A la belle enseigne : Boutiques lilloises d’autrefois PDF

A la belle enseigne : Boutiques lilloises d’autrefois PDF

Un article de Wikipédia, l’encyclopédie libre. Au premier plan, la colonne de la Déesse. La place est de type grand-place qui se caractérise par un aspect complètement minéral que l’on A la belle enseigne : Boutiques lilloises d’autrefois PDF dans de nombreuses villes des anciens Pays-Bas.


Les collections du Musée de l’Hospice Comtesse de Lille recèlent des trésors méconnus. Parmi eux, la donation par le libraire et érudit Louis Quarré-Reybourbon, d’un ensemble exceptionnel d’enseignes lilloises. De la fin de l’ancien régime au début du XXe siècle, ces symboles de magasins renseignent le chaland sur l’activité commerciale des lieux, sur les savoir-faire et les métiers : poissonnier, débitant de tabac, cabaretier, horloger… Au fil des pages, de l’estaminet au photographe en passant par le luthier ou la styliste, une petite histoire de la ville marchande se dessine et invite, grâce à la richesse des illustrations, à un émouvant voyage dans le temps, une balade au coeur du commerce lillois.

Il s’agit de la place historique et principale de la ville. La Deûle est canalisée, le sol est progressivement surélevé par des remblais, puis pavé afin de créer une place du Marché. La place du Général-de-Gaulle a conservé son rôle de grand-place : c’est toujours un lieu de fête et d’échanges, y compris commerciaux, et de manifestations de tous types. C’est toujours le cœur de la braderie de Lille. Le commerce des livres, avec la librairie le Furet du Nord et les nombreux bouquinistes, y est important également.

La place du Général-de-Gaulle, entre la place du Théâtre, la place Rihour, et le Nouveau Siècle. Depuis le 1er août 2016, pour les véhicules motorisés, la place du Général-de-Gaulle est accessible depuis la rue des Manneliers exclusivement. Le passage pour les voitures se fait donc désormais en sens unique. La place est accessible depuis le métro, via la première ligne en sortant à la station Rihour.

Superposition des cartes de Lille actuelle et de Lille au Moyen Âge, avec le positionnement de la Deûle.

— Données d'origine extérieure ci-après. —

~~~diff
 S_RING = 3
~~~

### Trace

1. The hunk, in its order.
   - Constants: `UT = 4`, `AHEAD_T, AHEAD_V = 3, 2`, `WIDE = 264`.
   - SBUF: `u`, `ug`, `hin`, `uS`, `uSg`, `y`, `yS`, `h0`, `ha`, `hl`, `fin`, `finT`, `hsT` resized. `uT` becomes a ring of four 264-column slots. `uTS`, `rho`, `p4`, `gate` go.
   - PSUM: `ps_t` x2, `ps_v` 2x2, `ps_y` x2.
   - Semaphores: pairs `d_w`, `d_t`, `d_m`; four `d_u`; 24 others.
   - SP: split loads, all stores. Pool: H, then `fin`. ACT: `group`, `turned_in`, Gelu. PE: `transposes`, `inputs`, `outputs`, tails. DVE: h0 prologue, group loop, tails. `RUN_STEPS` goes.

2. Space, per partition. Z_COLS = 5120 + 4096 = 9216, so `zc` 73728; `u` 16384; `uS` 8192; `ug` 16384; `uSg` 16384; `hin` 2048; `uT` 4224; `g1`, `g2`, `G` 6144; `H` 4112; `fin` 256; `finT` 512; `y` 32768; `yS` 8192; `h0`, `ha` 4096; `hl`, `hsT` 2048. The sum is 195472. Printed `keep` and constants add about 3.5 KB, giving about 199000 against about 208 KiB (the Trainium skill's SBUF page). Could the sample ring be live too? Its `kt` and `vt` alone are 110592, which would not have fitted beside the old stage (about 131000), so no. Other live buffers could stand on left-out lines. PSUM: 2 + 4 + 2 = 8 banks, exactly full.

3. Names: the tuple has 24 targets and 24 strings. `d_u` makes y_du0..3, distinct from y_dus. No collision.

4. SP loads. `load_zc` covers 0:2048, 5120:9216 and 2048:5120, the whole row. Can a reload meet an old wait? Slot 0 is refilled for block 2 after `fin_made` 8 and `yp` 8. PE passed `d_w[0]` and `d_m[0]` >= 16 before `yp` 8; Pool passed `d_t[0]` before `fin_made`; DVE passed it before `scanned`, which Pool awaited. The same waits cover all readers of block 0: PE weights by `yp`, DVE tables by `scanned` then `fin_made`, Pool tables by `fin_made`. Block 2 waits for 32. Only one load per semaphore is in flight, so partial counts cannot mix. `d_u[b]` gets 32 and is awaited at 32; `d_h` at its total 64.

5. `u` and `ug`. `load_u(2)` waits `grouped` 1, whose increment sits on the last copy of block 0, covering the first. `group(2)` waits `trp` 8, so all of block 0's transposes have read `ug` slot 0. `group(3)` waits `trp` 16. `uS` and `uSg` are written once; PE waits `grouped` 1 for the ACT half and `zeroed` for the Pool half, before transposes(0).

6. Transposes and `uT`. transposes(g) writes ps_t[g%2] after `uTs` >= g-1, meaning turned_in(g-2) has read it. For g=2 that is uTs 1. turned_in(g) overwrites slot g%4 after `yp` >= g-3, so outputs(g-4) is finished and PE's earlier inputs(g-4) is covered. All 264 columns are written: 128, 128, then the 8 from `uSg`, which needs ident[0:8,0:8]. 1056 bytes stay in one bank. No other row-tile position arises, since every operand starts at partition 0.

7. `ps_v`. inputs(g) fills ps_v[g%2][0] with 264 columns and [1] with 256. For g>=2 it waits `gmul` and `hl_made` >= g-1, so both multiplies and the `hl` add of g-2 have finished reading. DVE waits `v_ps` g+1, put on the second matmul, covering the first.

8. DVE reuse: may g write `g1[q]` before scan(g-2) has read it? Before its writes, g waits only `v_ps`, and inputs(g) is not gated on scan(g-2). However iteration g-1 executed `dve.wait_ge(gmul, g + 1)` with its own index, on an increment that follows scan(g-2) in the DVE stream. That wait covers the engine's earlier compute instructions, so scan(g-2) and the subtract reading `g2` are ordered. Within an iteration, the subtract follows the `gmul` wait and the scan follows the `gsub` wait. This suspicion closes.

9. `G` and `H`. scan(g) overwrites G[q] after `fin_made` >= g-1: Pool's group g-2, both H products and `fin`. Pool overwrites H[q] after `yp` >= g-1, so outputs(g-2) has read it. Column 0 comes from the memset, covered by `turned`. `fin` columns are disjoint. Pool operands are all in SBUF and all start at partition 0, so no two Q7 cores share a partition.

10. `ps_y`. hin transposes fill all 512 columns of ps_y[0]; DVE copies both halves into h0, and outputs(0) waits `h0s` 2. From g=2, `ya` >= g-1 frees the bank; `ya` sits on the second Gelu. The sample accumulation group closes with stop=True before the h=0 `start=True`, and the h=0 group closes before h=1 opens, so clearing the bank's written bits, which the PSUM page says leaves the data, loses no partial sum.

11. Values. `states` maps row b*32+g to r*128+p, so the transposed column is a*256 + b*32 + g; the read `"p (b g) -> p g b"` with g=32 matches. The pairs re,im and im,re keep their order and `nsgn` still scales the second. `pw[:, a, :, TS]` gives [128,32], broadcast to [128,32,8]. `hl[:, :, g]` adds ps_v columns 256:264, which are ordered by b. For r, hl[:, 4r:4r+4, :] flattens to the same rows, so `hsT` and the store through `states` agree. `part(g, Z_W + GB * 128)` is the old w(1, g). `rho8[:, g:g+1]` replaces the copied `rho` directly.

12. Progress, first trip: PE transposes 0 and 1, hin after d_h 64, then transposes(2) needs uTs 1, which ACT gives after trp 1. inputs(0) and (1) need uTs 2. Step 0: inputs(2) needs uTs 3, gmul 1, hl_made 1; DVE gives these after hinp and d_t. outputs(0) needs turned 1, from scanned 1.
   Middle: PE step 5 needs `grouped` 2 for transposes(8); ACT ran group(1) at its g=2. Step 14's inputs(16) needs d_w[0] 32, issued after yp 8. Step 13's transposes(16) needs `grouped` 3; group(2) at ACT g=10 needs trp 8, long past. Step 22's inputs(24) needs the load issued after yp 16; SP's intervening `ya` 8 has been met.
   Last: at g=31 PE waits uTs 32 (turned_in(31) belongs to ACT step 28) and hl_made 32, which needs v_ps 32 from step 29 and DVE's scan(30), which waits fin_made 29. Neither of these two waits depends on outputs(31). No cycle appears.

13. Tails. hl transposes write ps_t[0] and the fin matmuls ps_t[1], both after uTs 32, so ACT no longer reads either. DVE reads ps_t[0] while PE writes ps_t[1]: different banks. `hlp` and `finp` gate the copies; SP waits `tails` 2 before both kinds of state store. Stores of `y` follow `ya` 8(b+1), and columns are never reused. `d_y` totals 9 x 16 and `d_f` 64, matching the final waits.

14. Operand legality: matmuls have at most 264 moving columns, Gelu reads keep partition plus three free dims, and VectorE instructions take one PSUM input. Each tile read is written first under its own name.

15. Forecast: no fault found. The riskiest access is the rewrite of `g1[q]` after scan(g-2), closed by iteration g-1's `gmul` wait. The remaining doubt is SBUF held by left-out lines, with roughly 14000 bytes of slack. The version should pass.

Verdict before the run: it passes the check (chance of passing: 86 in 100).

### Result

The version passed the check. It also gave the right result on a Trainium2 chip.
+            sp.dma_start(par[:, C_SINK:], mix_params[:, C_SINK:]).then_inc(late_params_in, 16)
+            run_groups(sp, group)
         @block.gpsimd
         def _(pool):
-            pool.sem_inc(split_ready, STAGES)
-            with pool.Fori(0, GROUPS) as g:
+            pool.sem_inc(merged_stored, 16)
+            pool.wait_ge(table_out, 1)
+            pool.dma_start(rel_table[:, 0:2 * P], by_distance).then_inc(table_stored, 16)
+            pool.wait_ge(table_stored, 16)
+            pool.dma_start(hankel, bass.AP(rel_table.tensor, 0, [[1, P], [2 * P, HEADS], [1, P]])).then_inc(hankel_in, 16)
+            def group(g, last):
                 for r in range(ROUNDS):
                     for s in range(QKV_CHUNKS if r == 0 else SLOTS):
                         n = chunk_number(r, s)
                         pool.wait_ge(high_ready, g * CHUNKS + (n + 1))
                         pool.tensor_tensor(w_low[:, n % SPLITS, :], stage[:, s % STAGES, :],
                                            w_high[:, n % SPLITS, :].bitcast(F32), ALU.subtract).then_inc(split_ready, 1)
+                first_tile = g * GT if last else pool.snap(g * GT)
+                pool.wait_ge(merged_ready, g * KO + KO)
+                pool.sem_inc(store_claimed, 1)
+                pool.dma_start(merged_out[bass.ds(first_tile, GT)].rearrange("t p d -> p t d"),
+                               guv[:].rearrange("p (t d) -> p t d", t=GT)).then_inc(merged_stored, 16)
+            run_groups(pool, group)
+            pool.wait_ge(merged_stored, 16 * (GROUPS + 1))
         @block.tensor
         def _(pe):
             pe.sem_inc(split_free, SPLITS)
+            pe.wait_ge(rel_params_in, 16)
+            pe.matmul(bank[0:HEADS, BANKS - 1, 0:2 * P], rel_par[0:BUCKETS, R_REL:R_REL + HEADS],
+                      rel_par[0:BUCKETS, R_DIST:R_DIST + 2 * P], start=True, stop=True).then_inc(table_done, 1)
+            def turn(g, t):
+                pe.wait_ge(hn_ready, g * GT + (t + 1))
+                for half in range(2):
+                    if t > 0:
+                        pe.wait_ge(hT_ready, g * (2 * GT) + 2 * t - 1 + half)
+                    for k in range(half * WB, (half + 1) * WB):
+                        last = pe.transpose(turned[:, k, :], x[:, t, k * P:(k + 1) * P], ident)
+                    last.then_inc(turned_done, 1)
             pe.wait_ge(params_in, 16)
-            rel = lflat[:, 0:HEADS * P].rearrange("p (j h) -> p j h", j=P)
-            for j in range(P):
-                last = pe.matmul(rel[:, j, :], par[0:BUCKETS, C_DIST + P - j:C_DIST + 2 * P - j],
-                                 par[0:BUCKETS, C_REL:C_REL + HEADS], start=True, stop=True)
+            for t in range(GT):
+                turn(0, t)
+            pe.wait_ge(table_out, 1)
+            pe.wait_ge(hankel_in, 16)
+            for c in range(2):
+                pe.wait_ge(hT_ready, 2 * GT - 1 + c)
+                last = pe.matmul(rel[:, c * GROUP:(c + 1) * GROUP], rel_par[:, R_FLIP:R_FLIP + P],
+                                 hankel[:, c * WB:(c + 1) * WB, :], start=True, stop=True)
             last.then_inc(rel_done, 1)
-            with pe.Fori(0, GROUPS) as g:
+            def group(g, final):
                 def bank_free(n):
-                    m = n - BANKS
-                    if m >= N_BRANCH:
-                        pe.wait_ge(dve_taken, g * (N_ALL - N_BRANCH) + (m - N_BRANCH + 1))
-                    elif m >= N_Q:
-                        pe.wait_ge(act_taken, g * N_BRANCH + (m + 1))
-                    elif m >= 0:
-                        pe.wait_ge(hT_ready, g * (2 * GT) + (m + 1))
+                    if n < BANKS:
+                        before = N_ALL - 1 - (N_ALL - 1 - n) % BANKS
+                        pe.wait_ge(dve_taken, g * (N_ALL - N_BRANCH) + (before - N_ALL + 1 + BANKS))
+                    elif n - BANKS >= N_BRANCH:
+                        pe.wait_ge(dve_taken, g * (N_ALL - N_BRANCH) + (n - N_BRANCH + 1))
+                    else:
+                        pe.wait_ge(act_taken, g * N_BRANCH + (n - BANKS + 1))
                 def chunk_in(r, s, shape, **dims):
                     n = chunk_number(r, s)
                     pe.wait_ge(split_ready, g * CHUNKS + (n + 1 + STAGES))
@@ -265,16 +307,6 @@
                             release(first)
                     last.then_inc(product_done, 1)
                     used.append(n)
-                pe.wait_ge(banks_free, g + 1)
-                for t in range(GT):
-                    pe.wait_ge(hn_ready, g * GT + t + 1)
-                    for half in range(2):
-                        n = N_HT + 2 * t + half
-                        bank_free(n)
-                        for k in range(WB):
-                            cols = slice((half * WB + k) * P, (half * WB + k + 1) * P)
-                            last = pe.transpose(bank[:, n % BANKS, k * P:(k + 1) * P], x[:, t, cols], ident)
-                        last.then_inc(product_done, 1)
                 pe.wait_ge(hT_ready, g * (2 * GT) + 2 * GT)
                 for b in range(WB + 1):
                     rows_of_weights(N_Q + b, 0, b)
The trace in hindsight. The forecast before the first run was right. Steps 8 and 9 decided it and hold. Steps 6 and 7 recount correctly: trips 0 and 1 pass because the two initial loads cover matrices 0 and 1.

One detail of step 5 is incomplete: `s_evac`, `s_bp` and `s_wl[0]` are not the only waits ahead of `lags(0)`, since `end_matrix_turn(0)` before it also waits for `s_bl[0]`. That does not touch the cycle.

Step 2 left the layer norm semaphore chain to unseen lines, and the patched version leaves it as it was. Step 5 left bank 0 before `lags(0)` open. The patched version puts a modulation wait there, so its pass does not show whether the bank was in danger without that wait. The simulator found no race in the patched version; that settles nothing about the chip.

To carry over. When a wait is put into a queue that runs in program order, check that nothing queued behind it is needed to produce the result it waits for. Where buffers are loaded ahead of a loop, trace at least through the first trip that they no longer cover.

Superposition d’une carte de Lille actuelle et d’une carte supposée de Lille au Moyen Âge : la grand-place est dans la zone d’alluvion de la Deûle. 1242, ce qui crée un plan d’eau permanent et inonde les caves en bordure de l’actuelle place. En 1271, les travaux de canalisation de la Haute-Deûle sont achevés. Les marchands qui venaient vendre leurs marchandises payaient une taxe à l’entrée de la ville, contre laquelle ils recevaient des méreaux fiscaux, qui attestaient qu’ils étaient en règle.

La place est aussi un lieu symbolique pour les autorités : le revart, premier magistrat de la ville, et le prévôt de la ville, agent du roi, y sont installés. La place du Marché est aussi un lieu de fêtes. Chambre des comptes et l’échevinage à arrenter à des habitants des terrains publics contigus au cimetière. Endettée pour faire face à ces dépenses, la commune vend les maisons au centre de la place. Dès lors, les maisons érigées en même temps séparent la place du Marché en Grand-Place, et Petite-Place, nom de l’époque de la place du Théâtre.